Linear span problems > Determine the dimension of $\operatorname{span}(\underline{a}-\underline{b},\underline{a}+\underline{b}+\underline{c},-2\underline{a}-\underline{c})$, given $\underline{a},\underline{b}$ and $\underline{c}$ are linearly independent. I know that $$\begin{align*}\operatorname{span}( \underline{a}-\underline{b},\underline{a}+\underline{b}+\underline{c},-2\underline{a}-\underline{c}) &= \operatorname{span}( 2\underline{a}+\underline{c},\underline{a}+\underline{b}+\underline{c},-2\underline{a}-\underline{c}) \\\ &= \operatorname{span}( \underline{0},\underline{a}+\underline{b}+\underline{c},-2\underline{a}-\underline{c}) \\\ &=\operatorname{span}( -\underline{a}+\underline{b},-2\underline{a}-\underline{c})\end{align*}$$ But I don't understand why I can conclude that these two are in the basis and therefore the dimension is 2?

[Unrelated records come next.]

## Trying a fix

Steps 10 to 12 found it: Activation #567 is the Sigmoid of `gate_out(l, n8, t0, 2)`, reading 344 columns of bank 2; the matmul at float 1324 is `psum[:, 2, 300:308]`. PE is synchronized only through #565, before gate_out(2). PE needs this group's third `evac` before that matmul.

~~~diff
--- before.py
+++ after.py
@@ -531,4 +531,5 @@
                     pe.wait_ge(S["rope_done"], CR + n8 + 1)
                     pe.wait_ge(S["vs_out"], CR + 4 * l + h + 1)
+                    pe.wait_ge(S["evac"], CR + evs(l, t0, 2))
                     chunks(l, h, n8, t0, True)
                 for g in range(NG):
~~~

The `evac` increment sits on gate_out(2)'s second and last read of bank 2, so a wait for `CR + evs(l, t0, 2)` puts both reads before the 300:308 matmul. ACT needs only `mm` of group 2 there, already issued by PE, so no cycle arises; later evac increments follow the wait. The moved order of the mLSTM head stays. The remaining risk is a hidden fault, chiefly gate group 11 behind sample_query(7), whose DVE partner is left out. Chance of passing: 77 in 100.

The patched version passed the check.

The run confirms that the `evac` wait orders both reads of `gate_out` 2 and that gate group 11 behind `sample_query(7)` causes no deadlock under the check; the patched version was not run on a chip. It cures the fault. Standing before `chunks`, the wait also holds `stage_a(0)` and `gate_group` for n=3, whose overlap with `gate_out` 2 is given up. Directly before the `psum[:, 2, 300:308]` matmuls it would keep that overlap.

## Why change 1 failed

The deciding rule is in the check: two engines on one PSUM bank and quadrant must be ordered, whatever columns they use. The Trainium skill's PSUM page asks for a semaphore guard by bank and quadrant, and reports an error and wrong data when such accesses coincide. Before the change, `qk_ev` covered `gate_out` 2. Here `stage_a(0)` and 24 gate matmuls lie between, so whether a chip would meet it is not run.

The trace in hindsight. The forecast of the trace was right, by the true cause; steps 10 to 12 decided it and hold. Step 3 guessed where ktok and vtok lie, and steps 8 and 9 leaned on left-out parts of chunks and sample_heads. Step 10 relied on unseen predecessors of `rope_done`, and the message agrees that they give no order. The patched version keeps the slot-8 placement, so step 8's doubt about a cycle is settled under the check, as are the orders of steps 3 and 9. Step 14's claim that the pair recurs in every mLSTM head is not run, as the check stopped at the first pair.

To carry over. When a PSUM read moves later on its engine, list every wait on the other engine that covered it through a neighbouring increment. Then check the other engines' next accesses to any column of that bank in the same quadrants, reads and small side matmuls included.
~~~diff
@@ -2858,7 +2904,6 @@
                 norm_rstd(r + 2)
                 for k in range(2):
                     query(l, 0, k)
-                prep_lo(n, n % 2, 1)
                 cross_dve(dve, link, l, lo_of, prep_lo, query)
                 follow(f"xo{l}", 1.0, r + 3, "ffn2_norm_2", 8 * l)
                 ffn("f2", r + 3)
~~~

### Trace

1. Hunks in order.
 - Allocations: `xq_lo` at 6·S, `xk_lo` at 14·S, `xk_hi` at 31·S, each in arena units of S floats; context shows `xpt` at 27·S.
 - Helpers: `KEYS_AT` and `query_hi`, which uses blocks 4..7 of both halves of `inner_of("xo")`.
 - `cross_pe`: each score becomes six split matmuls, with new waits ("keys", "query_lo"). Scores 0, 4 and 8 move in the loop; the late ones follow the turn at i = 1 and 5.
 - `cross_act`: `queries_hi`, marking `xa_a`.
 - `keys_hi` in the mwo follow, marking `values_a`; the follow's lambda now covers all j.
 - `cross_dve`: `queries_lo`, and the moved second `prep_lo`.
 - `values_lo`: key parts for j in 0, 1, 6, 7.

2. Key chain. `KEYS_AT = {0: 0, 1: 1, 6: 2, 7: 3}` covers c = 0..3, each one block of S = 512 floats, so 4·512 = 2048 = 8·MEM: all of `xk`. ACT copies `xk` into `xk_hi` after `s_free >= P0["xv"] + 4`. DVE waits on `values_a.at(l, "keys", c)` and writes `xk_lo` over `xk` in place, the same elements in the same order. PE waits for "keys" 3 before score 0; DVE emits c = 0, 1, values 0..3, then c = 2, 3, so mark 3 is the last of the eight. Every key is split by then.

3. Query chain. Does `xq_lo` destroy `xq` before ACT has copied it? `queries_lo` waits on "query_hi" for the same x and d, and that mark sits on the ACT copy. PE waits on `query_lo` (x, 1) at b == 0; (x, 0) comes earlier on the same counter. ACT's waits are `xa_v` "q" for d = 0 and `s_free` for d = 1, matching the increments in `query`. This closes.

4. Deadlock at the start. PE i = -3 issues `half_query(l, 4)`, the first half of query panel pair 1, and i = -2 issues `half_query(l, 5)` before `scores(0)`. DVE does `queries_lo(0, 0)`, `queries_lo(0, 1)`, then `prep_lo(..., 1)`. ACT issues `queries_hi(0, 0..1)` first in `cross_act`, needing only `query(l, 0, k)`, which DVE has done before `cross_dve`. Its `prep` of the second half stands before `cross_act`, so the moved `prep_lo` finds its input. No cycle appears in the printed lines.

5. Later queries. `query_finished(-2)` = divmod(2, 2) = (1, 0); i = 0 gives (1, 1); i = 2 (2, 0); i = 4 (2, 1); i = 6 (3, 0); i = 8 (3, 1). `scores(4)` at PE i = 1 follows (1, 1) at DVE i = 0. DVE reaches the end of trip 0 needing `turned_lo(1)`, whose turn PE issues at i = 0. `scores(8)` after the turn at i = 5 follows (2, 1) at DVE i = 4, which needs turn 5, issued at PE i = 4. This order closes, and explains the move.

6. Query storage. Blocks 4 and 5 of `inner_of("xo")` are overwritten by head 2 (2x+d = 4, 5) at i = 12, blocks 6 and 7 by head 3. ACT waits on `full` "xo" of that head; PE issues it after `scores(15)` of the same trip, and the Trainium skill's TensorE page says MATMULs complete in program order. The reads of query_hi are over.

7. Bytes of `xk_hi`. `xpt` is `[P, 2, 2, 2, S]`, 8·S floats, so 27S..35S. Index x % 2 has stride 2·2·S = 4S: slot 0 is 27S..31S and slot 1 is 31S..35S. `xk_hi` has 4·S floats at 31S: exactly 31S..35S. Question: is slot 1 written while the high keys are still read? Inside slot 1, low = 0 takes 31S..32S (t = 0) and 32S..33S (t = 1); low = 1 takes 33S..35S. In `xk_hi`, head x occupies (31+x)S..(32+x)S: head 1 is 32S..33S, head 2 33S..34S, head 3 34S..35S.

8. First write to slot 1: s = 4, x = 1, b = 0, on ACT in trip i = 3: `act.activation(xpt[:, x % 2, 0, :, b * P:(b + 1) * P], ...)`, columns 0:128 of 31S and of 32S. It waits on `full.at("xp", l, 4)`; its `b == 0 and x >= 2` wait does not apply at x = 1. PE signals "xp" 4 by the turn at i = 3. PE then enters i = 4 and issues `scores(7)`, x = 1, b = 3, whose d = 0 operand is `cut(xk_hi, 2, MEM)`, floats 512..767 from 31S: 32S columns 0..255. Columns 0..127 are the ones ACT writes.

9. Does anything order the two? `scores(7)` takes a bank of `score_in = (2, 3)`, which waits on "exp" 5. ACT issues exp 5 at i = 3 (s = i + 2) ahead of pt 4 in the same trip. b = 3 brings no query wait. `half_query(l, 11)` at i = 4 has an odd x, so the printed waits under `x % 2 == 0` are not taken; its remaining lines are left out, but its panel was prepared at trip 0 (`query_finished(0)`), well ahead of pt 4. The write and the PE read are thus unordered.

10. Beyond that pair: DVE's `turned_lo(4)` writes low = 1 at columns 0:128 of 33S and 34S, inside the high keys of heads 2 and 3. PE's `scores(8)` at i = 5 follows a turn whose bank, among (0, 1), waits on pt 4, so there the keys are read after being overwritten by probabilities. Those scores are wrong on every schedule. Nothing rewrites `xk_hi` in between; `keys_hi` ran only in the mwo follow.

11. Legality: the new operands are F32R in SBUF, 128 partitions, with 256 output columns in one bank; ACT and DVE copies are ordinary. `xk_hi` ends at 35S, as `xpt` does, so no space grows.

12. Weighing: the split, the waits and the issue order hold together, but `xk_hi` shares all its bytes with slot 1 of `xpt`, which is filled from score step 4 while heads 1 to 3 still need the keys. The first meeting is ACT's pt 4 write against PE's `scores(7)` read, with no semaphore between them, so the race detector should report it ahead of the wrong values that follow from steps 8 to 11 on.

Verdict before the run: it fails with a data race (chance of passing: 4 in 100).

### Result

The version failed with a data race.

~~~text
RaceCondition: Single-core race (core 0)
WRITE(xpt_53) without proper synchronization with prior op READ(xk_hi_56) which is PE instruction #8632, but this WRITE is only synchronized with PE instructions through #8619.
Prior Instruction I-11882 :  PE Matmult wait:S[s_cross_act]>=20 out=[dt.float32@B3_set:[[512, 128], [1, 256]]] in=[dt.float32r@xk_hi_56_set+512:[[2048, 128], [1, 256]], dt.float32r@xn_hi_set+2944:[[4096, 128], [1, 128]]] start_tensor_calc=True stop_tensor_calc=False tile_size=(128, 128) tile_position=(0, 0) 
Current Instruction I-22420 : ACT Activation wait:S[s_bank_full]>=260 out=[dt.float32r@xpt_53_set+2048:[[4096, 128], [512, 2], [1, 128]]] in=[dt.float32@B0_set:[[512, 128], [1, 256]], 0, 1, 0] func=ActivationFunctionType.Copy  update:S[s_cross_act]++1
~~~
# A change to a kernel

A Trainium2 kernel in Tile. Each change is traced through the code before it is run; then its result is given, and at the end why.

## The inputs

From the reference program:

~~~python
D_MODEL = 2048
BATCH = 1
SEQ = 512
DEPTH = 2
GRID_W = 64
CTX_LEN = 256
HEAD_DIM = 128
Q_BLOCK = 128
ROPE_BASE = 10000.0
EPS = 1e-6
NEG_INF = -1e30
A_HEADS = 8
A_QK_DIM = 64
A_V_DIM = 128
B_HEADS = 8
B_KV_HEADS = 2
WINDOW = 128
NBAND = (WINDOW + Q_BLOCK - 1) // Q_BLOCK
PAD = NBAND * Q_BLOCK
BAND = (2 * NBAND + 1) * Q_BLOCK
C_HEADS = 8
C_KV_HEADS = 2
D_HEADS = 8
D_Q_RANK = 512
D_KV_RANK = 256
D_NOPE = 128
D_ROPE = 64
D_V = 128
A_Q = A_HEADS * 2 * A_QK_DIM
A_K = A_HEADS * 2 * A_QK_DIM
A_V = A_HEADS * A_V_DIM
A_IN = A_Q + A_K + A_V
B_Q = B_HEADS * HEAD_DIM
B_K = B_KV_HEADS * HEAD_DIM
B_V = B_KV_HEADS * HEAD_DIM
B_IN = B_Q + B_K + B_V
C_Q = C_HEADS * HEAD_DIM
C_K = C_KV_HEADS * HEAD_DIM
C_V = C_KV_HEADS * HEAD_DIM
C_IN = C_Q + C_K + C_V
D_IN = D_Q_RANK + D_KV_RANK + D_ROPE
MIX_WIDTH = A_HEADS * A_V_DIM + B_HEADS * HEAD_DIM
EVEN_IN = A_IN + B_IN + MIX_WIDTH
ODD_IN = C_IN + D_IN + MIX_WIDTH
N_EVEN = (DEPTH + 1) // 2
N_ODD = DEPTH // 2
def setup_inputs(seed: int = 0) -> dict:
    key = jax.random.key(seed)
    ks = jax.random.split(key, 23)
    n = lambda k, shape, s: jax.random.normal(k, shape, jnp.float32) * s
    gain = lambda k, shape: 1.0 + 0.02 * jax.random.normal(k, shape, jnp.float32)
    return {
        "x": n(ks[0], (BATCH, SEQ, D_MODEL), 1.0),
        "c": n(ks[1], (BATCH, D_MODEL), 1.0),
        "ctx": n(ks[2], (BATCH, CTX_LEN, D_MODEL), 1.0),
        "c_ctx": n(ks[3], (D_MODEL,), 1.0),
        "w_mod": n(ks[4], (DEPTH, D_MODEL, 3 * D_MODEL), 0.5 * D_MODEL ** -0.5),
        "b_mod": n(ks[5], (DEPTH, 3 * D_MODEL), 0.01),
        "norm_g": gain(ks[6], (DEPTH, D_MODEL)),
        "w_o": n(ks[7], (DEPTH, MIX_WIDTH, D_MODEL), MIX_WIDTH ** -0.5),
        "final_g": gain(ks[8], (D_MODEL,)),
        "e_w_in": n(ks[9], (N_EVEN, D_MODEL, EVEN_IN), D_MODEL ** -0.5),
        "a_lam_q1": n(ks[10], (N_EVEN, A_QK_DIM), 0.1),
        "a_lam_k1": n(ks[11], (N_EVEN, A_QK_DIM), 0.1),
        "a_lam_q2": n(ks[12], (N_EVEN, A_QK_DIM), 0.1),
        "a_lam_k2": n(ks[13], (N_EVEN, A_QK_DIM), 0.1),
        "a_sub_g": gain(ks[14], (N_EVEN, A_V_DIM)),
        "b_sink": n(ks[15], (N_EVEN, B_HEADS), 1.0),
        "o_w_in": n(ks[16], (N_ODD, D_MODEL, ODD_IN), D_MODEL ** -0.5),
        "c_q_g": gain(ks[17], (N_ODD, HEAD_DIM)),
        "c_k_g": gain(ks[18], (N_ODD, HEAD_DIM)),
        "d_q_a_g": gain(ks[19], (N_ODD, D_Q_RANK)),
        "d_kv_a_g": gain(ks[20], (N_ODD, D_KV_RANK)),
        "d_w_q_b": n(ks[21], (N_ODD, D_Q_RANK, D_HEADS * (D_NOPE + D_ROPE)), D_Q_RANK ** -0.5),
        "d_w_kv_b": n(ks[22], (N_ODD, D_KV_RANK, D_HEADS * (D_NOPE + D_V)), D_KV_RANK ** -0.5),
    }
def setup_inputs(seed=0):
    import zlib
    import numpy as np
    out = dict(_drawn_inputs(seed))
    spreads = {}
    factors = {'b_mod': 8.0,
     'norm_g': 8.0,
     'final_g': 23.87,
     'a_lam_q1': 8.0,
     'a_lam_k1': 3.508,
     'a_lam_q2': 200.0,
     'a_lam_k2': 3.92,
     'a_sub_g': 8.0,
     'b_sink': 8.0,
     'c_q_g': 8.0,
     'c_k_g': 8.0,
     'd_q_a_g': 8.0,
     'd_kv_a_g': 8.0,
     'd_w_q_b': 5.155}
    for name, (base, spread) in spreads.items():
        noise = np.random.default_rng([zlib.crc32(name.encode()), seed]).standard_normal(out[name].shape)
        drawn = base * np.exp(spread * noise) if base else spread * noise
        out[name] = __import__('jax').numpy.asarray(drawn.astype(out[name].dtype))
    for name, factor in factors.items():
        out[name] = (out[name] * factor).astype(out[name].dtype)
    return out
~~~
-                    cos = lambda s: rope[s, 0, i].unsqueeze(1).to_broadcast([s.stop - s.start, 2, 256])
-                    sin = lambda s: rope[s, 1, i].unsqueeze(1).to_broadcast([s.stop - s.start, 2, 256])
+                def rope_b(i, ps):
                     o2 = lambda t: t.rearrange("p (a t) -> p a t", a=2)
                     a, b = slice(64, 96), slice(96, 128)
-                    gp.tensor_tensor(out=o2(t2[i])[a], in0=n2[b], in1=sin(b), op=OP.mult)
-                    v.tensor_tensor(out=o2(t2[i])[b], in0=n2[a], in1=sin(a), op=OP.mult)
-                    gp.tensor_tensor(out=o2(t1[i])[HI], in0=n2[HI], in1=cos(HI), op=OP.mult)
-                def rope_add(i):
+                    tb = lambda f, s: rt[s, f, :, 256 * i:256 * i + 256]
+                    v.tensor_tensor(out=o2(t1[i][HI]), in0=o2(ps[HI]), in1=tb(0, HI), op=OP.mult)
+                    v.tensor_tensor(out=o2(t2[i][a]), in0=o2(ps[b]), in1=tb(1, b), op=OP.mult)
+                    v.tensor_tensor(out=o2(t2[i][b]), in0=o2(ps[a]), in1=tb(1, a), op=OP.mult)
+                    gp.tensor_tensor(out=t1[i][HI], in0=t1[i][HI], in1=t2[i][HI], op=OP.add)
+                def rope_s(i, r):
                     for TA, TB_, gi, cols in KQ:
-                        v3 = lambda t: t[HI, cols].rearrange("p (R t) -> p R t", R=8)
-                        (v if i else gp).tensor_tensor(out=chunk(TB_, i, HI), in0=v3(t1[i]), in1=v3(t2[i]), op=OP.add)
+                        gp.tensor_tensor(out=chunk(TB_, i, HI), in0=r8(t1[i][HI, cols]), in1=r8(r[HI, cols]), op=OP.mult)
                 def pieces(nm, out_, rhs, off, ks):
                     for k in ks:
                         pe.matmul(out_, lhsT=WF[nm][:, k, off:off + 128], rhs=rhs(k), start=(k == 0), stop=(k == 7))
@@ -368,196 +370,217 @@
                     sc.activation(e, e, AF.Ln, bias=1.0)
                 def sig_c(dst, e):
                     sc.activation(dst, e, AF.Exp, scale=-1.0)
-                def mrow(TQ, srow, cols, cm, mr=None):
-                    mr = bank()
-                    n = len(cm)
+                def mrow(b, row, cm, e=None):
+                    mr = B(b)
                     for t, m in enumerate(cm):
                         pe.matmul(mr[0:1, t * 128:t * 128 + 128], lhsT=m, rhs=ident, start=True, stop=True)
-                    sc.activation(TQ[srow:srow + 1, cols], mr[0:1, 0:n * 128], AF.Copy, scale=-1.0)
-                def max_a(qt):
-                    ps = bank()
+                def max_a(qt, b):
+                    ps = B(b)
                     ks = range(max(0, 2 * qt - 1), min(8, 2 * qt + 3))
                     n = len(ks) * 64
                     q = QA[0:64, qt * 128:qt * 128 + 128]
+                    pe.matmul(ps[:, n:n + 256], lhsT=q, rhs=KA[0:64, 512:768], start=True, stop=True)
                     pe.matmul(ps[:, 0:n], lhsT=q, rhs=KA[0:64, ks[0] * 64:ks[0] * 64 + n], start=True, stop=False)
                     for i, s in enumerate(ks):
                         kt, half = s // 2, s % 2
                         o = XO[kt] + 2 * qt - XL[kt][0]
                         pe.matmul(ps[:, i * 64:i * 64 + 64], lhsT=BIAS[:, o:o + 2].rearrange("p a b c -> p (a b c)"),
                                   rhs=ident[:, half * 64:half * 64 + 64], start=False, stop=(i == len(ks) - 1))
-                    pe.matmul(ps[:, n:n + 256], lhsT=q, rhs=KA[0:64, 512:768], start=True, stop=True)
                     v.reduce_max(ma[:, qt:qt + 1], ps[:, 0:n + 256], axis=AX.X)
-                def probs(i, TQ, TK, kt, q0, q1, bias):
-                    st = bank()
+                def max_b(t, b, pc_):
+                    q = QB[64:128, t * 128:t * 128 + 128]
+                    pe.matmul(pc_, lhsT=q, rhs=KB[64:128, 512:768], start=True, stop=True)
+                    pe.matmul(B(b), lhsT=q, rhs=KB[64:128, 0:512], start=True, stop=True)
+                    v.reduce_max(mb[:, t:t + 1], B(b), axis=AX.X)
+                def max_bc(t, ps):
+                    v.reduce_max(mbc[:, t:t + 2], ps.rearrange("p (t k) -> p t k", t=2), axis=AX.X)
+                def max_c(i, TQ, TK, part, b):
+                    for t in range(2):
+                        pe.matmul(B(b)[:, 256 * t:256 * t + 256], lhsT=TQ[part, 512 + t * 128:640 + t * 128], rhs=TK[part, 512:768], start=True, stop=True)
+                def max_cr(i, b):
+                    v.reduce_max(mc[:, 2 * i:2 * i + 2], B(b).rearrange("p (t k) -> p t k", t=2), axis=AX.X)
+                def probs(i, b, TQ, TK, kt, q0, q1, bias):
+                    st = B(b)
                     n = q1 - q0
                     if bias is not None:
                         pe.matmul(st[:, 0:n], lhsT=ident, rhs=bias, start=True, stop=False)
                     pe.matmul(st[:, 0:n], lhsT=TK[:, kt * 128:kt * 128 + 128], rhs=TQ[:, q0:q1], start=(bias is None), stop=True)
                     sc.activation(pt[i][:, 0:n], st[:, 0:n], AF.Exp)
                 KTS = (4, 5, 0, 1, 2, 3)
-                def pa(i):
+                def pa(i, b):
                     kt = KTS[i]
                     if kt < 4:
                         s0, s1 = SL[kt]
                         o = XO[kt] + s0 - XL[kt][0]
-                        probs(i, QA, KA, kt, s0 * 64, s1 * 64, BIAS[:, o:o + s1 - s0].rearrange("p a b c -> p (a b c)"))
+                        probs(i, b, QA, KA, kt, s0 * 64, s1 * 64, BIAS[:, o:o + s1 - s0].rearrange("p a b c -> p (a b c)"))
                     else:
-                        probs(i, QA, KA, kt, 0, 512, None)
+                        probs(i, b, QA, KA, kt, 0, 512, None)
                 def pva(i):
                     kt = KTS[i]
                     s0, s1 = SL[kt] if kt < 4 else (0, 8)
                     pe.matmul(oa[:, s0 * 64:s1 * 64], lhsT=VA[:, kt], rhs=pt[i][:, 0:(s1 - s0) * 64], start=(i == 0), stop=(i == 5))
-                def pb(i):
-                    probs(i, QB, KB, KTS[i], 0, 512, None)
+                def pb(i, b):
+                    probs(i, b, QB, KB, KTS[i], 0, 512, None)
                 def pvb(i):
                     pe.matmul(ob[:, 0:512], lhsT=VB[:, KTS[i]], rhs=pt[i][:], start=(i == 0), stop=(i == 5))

Without loss of generality, we may assume that $a,b,c$ is the standard basis. So the vectors in coordinates are given by $$ u=\begin{pmatrix}1 \\\ -1 \\\0 \end{pmatrix}, \;v=\begin{pmatrix}1 \\\ 1 \\\1 \end{pmatrix}, \; w=\begin{pmatrix}-2 \\\ 0 \\\\-1 \end{pmatrix}. $$ We want to determine $n=\dim span(u,v,w)$. Clearly $1\le n\le 3$ by definition here. But because $u+v+w=0$, we have $n\le 2$. However, each two are linearly independent, so $n=2$.